Разбитое зеркало - [83]
А на другое лето умотала с бакенщиком. Завей горе веревочкой… И карточку ту куда-то задевала. У Дарьи тогда снов не было, наработается — спит, как пропащая. А может, и снилось что, так тут же и забывалось. Только раз, уже много лет спустя увидела во сне Ивана. Вроде плывут с ним на лодке — он в корме, она на гребях, солнце опустилось за прибрежный лес, но еще светло, наплывает из-за поворота ельник по-над яром, недвижна смоляно-черная васюганская вода. Все так явственно, просто, будто не было ничего — ни войны, ни разлук и смертей, никакой другой жизни, которая была уже у ней потом. Только непонятно Дарье, куда они плывут и зачем. Что-то надо ей вспомнить, надо вспомнить. И вдруг захолонуло сердце, задохнулась во сне криком: «Ваня, ведь ты… тебя… тебя же уби…». Пробудилась, и сердце билось сильно-сильно — не хватало ему места в груди. Потом закрыла глаза, хотела снова увидеть, но не было уже ничего, только трепетная темнота. После, когда вспоминала об этом сне, все корила себя — зачем крикнула, надо было плыть, плыть вместе с ним…

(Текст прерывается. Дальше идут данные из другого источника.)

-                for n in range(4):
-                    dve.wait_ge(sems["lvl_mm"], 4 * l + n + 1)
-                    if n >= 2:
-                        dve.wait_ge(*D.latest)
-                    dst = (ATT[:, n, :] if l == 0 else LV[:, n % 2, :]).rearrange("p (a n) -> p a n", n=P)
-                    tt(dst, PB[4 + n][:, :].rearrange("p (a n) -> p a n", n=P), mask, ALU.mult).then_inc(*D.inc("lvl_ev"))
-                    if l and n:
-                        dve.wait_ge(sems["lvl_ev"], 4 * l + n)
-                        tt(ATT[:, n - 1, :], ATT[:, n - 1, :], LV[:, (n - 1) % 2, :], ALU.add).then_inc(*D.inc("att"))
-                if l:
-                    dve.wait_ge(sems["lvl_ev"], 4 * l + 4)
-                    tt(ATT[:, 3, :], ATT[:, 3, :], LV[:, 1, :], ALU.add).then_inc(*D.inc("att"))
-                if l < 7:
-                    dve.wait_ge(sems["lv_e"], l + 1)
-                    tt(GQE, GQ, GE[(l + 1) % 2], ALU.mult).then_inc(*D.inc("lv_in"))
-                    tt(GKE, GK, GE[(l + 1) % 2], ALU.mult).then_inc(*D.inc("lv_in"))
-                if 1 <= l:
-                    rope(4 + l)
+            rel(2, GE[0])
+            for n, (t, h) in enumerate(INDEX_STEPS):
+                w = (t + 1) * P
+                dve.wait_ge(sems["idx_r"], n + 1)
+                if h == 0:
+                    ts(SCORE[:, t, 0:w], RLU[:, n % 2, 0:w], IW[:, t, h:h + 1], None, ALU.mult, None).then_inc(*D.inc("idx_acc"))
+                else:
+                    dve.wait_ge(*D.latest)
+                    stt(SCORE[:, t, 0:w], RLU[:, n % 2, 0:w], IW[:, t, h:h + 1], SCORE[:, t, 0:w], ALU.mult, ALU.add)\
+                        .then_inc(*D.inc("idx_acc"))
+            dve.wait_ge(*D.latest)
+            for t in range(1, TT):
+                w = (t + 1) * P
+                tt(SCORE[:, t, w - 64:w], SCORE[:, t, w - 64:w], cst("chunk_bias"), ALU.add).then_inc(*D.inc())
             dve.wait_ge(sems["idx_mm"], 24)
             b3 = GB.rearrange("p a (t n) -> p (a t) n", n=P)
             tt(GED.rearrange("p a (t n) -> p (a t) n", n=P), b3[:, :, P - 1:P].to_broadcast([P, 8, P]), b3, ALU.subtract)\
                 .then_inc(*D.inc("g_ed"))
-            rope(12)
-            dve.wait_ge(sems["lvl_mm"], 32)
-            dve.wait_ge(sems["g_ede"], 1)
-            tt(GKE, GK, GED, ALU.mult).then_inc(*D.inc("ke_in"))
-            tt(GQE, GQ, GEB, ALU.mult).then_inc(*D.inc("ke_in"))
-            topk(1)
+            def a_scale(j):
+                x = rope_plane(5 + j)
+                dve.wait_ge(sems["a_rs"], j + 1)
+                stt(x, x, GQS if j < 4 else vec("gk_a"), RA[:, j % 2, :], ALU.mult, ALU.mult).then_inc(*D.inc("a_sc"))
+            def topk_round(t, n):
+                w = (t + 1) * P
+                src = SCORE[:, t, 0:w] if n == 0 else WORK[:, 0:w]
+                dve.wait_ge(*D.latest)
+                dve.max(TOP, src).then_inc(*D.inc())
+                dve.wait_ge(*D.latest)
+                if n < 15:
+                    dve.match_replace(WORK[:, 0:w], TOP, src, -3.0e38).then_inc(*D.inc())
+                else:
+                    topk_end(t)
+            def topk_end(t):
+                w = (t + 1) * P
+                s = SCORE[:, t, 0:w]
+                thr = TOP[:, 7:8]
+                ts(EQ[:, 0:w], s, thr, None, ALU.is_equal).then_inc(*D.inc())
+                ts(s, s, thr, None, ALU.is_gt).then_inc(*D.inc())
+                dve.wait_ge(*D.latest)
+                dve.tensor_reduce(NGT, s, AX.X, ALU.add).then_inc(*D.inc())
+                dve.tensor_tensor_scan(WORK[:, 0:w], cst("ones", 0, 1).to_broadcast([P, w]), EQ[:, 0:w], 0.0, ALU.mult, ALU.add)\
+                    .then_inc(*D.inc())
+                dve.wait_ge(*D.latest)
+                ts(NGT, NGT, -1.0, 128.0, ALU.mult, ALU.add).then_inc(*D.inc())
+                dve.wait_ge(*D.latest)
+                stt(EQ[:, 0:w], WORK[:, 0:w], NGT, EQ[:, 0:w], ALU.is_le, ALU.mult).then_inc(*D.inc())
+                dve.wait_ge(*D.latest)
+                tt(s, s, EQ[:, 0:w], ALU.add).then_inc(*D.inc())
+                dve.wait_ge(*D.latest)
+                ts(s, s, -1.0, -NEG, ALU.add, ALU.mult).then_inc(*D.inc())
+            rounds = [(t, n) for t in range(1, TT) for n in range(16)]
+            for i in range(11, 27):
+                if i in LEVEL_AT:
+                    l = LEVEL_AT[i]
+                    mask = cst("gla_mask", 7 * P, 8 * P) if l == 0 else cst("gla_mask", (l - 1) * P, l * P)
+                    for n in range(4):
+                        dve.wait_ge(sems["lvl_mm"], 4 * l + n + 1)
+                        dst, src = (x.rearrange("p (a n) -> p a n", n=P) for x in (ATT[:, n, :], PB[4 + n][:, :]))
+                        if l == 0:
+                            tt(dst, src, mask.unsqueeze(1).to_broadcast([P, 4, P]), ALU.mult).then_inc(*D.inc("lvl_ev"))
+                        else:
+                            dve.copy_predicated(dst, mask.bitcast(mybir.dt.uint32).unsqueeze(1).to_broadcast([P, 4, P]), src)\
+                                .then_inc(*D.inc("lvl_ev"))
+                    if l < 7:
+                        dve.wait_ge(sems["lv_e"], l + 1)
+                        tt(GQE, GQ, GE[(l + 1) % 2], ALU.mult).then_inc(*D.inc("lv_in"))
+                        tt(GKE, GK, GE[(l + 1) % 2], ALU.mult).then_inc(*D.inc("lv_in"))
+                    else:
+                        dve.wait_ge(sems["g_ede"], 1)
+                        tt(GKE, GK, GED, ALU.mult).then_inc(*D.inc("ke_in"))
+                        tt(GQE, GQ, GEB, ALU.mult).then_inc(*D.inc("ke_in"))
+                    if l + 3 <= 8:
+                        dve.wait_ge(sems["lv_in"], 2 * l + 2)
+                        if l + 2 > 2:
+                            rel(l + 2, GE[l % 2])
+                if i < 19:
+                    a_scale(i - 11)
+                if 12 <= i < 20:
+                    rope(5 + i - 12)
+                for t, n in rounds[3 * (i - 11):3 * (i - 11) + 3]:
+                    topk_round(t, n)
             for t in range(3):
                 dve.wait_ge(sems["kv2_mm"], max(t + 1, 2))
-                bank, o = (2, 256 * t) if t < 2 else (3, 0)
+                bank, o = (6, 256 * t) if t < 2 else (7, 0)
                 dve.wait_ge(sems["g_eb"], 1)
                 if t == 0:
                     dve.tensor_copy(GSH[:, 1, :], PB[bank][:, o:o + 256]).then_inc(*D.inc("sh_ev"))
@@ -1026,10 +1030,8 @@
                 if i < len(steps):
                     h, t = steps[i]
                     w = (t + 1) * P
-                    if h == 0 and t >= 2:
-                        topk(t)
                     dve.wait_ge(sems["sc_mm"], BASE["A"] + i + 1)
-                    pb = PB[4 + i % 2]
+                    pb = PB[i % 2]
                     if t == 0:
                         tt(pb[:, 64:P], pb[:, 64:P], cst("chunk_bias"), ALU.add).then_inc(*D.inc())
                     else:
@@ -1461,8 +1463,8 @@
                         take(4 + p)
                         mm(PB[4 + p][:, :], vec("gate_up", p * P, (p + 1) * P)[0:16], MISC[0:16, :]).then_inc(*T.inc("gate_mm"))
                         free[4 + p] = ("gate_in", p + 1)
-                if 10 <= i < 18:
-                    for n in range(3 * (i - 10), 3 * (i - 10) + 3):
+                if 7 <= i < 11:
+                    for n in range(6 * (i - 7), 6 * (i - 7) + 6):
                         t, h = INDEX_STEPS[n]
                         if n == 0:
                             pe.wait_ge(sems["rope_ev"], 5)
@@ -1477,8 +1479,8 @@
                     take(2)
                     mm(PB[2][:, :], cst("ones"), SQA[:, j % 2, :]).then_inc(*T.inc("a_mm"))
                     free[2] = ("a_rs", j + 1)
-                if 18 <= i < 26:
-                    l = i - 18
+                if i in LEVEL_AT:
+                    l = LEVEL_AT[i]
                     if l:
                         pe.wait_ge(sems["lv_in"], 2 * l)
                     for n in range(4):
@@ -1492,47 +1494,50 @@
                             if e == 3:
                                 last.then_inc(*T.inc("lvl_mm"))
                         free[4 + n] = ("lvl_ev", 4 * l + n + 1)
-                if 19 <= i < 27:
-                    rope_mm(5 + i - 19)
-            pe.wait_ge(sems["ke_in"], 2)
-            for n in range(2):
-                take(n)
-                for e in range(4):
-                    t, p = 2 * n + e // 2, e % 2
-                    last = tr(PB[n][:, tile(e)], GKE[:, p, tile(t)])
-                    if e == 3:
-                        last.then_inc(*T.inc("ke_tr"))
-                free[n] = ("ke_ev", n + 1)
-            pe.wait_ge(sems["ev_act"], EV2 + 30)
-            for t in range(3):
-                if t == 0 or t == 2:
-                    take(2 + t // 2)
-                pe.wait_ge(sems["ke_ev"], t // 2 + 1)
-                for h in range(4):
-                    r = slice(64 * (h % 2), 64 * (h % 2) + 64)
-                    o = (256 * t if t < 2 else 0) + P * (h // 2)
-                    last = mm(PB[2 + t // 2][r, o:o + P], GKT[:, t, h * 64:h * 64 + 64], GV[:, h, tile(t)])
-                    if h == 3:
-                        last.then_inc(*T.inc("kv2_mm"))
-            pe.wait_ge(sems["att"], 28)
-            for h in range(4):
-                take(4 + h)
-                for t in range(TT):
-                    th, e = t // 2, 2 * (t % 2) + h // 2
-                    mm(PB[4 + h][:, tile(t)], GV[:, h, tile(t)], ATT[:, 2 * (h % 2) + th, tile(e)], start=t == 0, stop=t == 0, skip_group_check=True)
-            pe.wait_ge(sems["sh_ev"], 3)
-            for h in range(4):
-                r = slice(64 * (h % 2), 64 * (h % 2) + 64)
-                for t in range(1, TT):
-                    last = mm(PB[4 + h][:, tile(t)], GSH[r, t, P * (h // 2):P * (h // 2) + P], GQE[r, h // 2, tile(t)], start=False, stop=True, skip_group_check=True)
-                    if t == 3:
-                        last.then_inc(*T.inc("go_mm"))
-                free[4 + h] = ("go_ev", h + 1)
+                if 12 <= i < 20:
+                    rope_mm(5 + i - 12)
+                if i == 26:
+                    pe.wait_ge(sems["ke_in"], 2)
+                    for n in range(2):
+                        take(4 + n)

Таяло, прозрачнело в глубокой голубизне распушающееся облачко, подняться бы туда высоко-высоко, окинуть взглядом леса, поля, реки, увидеть отражающий небо Васюган… Наверное, разлился сейчас по ливам, гонит волны к затопленным тальникам, моет на излучине обрывистый яр, где когда-то стояла деревня…
Сквозил на горе, разбивался в толпе холодный ветер, слепил глаза легший ночью снег, печально смотрела в высокое небо серая пирамидка. Секретарь уже сказал свою речь и теперь, выйдя с круга, что-то тихонько наказывал приведшей школьников молоденькой учительнице. Та слушала и, изредка потряхивая хорошенькой головкой, откидывала спадавшие на глаза длинные волосы. А у пирамидки от имени фронтовиков, мучительно подбирая нужные слова, высказывался Матвей Ильин. Был он когда-то передовым комбайнером, славился по всему району, но после смерти жены враз постарел, стал хворать и работал теперь сторожем на машинном дворе. Надетое по случаю праздника долгое пальто было ему велико, широкий воротник топорщился, и хотя Матвей стоял на бетонном приступке, выглядел он маленьким и тщедушным. Было зябко, но, чернея по пороше, тянулись к невидимым отсюда полям тракторные следы, сверкала, отражая загустевшие тальники, полая речка на задах деревни, и ни сиверку, ни выпавшему вчера снегу не остановить было весны.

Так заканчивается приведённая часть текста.